A Domain-Based Model and Partial Structural Representation of Epstein-Barr Nuclear Antigen 1 (EBNA1). EBNA1 is depicted as modules corresponding to functional domains identified by mutational or deletional analyses. Amino acid (AA) positions are denoted below the junction of adjacent domains. G-R denotes a glycine-arginine rich region within the linking regions 1 (AA40–89) and 2 (AA325–379). Two regions composed of more unique amino acids within LR1 and LR2 are denoted as Unique Region 1 (UR-1) and Unique Region 2 (UR-2), respectively. G-G-A denotes a glycine-glycine-alanine region that composes over a third of the molecule. NLS denotes a nuclear localization signal. The DNA-binding and dimerization domain is labeled according to its functions, and has been crystallized and its structure determined by x-ray diffraction. The acidic tail is rich in aspartic and glutamic acids. Functions attributed to EBNA1 are denoted in rectangles below the modular depiction of EBNA1; additional proteins shown to interact with specific regions of EBNA1 are denoted in rounded rectangles above it.

Figure 3

A sequential model of the licensing process for DNA synthesis at an EBNA1-dependent origin. (A) A pair of EBNA1 dimers binds to a pair of 16bp binding sites with a precise 21bp center-to-center spacing, placing the dimers on the same helical face of the DNA. The binding event bends the DNA toward the DNA-binding and dimerization domain in an additive manner and in the same direction. The TTAGGG-repeat Binding Factor 2 (TRF2) is found as a dimer in the cell, and one monomer can bind to a 9bp element that flanks the pairs of EBNA1-binding sites in wtDS. The binding of TRF2 to these elements (also termed nonamers) permits the cooperative binding of EBNA1 to its binding sites, thereby increasing EBNA1’s apparent affinity.

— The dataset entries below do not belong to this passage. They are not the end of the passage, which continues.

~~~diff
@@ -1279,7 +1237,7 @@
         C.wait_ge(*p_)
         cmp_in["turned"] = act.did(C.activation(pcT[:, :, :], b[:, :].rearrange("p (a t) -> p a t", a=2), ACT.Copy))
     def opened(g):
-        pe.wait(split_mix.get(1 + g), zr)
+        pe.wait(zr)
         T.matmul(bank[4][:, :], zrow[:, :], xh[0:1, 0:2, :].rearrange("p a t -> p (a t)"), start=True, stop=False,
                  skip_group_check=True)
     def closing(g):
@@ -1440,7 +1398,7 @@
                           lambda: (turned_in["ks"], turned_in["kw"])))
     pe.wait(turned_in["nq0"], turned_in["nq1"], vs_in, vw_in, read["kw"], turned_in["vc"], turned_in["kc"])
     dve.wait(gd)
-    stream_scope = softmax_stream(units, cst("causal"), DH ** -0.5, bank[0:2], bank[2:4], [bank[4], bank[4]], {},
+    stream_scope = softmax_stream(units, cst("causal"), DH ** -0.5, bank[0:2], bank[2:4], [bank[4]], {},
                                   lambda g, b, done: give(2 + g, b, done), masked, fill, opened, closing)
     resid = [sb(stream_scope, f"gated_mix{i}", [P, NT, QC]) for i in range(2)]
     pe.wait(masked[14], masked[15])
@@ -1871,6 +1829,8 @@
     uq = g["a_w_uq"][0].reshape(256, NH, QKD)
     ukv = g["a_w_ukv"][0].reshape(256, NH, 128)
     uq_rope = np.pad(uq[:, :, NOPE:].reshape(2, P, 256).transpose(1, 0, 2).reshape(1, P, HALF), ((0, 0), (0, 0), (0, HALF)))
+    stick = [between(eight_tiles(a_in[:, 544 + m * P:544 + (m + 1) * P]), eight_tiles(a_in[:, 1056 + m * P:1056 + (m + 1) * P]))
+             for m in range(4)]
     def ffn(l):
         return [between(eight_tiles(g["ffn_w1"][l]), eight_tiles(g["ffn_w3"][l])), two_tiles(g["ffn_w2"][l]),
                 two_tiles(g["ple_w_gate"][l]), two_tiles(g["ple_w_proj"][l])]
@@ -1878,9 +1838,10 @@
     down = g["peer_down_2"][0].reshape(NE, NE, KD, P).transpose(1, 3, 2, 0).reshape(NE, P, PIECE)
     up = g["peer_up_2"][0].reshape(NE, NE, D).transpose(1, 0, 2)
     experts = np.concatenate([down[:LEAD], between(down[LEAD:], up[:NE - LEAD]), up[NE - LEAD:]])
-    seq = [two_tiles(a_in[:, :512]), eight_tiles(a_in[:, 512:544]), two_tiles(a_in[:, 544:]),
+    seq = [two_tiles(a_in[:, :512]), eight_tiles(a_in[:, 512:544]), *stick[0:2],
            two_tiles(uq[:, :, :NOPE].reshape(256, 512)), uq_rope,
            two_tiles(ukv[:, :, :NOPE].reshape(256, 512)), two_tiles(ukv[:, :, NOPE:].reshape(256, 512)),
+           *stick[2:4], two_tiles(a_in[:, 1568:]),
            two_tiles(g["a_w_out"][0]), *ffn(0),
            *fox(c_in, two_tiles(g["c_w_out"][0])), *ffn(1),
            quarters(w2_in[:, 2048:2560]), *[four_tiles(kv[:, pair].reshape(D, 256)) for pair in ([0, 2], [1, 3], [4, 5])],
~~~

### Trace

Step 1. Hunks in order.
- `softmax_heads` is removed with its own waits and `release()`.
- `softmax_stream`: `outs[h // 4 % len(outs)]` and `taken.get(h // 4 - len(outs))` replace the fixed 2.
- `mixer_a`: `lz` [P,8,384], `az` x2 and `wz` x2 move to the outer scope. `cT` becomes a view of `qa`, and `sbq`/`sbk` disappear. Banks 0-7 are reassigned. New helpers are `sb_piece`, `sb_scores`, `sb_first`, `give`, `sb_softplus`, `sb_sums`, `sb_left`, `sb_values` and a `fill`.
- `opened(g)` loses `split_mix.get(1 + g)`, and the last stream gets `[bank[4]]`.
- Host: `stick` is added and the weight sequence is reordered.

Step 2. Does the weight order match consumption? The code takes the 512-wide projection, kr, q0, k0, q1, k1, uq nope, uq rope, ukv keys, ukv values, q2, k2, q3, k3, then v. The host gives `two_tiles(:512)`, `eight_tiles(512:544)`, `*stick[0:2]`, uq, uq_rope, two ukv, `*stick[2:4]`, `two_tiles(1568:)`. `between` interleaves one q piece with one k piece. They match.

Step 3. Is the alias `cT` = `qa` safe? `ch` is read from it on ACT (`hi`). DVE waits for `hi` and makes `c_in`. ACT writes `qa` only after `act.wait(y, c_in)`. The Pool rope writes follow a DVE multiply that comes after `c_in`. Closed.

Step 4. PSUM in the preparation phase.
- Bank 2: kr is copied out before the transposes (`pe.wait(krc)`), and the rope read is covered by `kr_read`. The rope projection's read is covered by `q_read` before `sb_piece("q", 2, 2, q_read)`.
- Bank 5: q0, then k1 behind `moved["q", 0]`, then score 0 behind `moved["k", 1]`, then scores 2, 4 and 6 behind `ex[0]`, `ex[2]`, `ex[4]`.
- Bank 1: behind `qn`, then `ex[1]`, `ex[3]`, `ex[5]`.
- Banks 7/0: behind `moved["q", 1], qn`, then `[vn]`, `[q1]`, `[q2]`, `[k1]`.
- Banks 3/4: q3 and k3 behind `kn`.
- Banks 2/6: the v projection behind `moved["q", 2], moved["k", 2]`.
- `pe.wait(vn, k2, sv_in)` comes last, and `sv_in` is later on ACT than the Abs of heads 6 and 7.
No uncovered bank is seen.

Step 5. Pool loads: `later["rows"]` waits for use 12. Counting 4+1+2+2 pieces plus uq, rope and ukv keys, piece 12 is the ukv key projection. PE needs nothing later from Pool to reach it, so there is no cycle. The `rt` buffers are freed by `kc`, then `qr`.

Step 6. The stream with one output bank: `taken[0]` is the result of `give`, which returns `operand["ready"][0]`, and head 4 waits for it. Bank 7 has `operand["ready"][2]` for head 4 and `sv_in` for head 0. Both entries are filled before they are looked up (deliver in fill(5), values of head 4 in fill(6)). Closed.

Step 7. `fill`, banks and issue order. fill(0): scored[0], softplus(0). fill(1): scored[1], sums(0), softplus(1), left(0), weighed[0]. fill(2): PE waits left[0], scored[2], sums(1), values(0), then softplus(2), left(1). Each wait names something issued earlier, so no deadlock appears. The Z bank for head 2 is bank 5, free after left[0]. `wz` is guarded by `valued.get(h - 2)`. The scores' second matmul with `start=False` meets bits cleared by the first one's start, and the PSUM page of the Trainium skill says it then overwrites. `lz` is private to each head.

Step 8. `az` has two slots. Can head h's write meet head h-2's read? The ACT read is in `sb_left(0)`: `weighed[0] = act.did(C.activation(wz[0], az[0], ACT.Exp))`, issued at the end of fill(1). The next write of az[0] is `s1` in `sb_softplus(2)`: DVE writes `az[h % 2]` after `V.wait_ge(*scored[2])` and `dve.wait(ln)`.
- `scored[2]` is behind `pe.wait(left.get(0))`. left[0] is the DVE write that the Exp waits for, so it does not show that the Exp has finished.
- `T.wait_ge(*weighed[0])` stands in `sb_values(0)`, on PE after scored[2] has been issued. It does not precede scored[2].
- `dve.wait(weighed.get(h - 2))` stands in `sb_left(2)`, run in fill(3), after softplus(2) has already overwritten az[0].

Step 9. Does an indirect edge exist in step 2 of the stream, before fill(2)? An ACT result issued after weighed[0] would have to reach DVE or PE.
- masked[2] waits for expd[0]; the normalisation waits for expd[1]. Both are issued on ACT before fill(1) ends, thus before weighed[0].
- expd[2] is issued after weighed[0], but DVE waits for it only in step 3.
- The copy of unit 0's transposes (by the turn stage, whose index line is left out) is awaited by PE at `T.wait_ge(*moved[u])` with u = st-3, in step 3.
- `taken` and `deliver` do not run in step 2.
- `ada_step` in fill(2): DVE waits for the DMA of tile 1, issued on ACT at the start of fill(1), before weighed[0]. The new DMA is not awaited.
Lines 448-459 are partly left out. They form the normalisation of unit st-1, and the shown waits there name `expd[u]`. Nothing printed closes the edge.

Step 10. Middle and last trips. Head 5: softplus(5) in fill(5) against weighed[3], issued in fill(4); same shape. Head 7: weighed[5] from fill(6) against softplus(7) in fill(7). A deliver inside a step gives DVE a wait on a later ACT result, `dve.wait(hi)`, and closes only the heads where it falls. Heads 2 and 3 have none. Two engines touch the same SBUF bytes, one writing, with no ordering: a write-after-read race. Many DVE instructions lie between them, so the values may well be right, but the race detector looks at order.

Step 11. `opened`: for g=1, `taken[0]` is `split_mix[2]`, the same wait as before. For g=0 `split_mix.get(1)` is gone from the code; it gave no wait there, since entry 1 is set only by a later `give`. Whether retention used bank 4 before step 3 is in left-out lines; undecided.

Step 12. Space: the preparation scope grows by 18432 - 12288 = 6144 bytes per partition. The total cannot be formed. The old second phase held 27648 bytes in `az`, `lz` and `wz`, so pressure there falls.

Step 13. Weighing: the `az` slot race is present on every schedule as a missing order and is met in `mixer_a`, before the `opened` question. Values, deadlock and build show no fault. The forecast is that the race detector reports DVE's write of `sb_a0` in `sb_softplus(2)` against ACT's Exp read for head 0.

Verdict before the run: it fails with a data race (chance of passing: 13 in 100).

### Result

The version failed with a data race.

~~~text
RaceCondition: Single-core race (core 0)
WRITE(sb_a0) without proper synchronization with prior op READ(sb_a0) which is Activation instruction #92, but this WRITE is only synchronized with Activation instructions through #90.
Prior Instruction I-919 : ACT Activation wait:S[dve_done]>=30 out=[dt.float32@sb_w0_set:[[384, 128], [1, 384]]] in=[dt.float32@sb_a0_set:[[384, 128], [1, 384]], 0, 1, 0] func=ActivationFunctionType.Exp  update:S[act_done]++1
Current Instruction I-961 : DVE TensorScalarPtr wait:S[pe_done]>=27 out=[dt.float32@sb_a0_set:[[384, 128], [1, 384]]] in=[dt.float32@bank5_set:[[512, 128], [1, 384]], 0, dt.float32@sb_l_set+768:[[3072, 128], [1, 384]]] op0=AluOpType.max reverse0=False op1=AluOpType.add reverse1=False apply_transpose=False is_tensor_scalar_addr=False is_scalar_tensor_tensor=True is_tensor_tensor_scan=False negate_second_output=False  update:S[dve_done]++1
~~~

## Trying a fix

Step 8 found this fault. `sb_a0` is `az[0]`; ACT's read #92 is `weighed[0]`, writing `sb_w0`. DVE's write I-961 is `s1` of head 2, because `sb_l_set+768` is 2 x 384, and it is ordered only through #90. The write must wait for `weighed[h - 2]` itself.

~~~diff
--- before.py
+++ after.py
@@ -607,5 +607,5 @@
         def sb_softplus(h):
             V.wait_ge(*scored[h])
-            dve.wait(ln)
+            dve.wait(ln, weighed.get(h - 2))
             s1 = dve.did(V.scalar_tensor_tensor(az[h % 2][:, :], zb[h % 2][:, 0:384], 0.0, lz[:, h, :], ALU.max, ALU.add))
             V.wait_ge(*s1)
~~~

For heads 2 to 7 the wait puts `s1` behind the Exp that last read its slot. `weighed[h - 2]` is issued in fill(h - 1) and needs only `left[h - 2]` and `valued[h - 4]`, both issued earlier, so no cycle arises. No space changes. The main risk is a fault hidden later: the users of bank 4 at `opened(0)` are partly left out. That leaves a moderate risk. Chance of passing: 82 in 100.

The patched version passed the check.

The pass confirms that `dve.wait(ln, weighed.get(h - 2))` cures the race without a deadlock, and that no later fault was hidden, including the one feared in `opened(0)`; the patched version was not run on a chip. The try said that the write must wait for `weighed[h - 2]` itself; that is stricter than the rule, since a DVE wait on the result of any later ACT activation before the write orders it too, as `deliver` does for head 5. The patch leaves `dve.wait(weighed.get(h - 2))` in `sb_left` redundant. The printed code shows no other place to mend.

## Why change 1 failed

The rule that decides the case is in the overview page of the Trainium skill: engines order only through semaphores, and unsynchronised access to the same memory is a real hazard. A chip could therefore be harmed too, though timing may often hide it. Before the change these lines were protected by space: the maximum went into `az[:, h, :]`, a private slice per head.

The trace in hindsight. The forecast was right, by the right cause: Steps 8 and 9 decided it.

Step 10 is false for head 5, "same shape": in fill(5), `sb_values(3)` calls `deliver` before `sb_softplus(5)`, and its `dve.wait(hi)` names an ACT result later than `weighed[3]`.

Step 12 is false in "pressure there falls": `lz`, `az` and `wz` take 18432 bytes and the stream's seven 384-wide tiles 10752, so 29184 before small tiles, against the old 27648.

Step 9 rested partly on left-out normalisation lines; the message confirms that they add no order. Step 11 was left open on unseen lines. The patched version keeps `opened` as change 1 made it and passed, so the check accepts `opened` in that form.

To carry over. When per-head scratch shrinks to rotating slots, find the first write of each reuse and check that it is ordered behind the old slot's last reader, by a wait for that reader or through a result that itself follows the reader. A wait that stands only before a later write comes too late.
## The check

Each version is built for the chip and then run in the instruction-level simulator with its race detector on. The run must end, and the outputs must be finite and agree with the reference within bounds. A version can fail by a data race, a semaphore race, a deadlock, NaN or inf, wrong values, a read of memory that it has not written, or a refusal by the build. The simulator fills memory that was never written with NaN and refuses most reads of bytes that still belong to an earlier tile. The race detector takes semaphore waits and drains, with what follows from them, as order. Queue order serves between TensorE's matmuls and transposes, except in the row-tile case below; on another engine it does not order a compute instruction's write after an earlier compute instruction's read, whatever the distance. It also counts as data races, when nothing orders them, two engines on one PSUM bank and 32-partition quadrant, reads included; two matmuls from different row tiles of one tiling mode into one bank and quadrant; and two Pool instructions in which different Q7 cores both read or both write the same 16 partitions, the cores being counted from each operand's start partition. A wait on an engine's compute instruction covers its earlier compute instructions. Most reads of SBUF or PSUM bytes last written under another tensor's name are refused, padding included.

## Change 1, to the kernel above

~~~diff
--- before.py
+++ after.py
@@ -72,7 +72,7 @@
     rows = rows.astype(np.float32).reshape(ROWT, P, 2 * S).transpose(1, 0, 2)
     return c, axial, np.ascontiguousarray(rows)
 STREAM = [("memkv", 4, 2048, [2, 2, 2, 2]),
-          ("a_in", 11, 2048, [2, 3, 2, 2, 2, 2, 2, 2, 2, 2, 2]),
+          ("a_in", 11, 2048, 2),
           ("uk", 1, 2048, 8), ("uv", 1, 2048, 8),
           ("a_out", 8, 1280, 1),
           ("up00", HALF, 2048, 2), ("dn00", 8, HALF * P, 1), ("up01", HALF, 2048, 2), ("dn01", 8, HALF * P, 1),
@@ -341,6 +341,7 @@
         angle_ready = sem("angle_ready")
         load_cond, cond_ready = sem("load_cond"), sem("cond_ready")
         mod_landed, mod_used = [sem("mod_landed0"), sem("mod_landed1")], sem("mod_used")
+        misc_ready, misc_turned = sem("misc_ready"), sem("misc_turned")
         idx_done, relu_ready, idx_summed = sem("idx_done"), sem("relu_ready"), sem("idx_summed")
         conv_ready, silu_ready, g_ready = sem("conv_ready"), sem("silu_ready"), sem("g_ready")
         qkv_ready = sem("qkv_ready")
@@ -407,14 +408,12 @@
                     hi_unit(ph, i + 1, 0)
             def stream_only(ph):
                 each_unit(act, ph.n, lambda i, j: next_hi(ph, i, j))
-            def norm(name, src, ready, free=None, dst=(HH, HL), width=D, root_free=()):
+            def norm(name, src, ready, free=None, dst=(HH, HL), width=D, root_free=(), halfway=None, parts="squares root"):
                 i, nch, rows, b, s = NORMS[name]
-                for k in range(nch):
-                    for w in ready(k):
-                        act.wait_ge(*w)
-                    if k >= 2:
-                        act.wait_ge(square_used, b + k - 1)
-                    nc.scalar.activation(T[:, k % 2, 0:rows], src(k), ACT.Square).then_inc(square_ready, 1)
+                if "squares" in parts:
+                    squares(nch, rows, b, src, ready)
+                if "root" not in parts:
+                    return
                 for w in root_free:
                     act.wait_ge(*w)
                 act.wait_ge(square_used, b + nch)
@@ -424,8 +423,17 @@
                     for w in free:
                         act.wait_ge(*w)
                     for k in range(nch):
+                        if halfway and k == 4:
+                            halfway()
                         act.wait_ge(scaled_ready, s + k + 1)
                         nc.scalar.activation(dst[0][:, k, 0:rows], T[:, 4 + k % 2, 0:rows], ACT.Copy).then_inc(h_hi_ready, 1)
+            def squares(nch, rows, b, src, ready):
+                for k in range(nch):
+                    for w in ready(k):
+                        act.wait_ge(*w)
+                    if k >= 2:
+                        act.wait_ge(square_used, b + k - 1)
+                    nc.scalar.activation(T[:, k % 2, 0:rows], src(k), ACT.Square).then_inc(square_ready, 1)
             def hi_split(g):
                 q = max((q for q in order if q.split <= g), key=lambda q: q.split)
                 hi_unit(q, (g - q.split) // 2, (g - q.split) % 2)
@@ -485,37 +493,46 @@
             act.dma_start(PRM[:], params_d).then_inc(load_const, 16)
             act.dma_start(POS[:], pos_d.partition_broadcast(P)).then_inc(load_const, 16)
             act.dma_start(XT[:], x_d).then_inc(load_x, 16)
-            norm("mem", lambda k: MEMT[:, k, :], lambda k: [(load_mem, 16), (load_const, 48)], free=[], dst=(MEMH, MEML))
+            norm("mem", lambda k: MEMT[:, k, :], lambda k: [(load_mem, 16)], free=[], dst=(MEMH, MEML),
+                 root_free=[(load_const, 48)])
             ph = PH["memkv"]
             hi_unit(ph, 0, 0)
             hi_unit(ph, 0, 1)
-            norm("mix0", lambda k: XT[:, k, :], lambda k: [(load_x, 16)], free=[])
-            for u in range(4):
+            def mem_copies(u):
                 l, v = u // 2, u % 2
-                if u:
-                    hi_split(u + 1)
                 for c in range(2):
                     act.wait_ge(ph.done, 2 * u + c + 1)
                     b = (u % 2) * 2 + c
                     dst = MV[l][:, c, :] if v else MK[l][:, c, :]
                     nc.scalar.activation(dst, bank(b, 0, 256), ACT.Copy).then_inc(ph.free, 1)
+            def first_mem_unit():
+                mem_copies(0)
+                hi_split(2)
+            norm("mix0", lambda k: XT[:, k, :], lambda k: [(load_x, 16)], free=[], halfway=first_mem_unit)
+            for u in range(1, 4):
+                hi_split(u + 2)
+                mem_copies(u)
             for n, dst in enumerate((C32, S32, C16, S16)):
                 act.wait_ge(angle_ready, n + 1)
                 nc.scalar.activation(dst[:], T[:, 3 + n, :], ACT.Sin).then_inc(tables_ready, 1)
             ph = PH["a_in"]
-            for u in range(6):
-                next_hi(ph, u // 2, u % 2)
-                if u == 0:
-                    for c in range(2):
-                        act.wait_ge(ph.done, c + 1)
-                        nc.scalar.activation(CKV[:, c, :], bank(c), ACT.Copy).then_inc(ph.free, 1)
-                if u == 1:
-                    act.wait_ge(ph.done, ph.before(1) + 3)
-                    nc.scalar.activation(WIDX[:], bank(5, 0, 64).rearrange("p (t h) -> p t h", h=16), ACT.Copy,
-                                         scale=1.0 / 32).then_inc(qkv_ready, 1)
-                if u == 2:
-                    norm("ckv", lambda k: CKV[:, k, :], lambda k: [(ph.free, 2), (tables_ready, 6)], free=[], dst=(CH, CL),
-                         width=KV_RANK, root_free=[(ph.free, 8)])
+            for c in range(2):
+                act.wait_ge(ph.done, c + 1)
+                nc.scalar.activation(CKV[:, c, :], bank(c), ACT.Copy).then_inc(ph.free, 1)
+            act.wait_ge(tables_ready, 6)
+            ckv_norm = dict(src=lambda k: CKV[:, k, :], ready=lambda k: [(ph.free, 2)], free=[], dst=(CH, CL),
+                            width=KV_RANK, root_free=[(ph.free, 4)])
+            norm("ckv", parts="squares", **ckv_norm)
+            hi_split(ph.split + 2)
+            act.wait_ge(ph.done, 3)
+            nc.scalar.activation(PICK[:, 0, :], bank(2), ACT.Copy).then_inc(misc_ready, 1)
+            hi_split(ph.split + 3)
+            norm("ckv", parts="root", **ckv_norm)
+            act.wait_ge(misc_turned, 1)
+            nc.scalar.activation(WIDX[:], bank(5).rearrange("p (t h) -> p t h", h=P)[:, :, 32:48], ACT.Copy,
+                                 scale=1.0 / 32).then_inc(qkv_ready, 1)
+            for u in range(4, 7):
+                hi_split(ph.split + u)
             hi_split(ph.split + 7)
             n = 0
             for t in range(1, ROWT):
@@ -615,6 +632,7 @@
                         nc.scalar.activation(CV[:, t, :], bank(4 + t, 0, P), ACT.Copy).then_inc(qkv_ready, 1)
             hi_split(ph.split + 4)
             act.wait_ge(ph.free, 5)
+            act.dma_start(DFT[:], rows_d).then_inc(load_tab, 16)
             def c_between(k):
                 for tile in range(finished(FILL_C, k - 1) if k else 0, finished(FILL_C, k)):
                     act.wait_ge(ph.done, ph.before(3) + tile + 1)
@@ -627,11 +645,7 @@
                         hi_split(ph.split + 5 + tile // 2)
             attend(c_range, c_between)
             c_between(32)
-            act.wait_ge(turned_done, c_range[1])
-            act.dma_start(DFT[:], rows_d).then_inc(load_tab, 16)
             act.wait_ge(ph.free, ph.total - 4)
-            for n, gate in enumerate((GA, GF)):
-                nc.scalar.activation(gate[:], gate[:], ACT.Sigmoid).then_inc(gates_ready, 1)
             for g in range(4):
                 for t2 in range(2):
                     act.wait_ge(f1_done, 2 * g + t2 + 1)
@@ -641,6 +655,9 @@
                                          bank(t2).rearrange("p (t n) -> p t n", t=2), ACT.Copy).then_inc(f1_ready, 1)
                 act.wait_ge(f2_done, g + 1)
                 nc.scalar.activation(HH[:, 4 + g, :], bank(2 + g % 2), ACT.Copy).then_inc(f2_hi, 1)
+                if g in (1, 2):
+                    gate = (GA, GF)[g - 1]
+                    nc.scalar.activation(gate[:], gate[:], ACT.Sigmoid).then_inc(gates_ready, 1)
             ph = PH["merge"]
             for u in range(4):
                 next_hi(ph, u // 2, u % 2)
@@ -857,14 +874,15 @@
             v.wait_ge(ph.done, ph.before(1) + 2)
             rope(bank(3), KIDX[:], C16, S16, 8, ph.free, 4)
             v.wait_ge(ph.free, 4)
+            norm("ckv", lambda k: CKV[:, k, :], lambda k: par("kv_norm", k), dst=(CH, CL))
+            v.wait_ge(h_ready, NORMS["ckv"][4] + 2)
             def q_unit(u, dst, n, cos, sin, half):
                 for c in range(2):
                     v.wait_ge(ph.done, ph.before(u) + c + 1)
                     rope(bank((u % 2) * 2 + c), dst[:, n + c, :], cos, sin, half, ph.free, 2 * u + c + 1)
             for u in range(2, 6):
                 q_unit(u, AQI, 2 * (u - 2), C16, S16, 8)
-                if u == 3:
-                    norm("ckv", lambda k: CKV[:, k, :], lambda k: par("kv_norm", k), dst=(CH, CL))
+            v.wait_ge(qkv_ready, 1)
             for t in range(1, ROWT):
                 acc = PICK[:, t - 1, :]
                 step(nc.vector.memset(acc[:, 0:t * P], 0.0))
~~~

In addition, ORC2–6 were found to be bound to such an EBNA1-dependent origin throughout the cell cycle by Chromatin Immunoprecipitation (ChIP). (B) ORC1 has been shown to interact with EBNA1-dependent origins in the presence and absence of the TRF2 binding sites, although ORC1’s association with these origins is likely enhanced by the interaction of it’s BAH domain with the N-terminal basic domain of TRF2. Cdc6 is also likely recruited to the origin in G1/S. (C) Taken together, these assembled proteins at the EBNA1-dependent origin allow the subsequent recruitment of, and likely the reiterative loading of, the putative replicative helicase MCM2–7 as a head-to-head double hexamer, possibly in a complex with the regulatory protein Cdt1.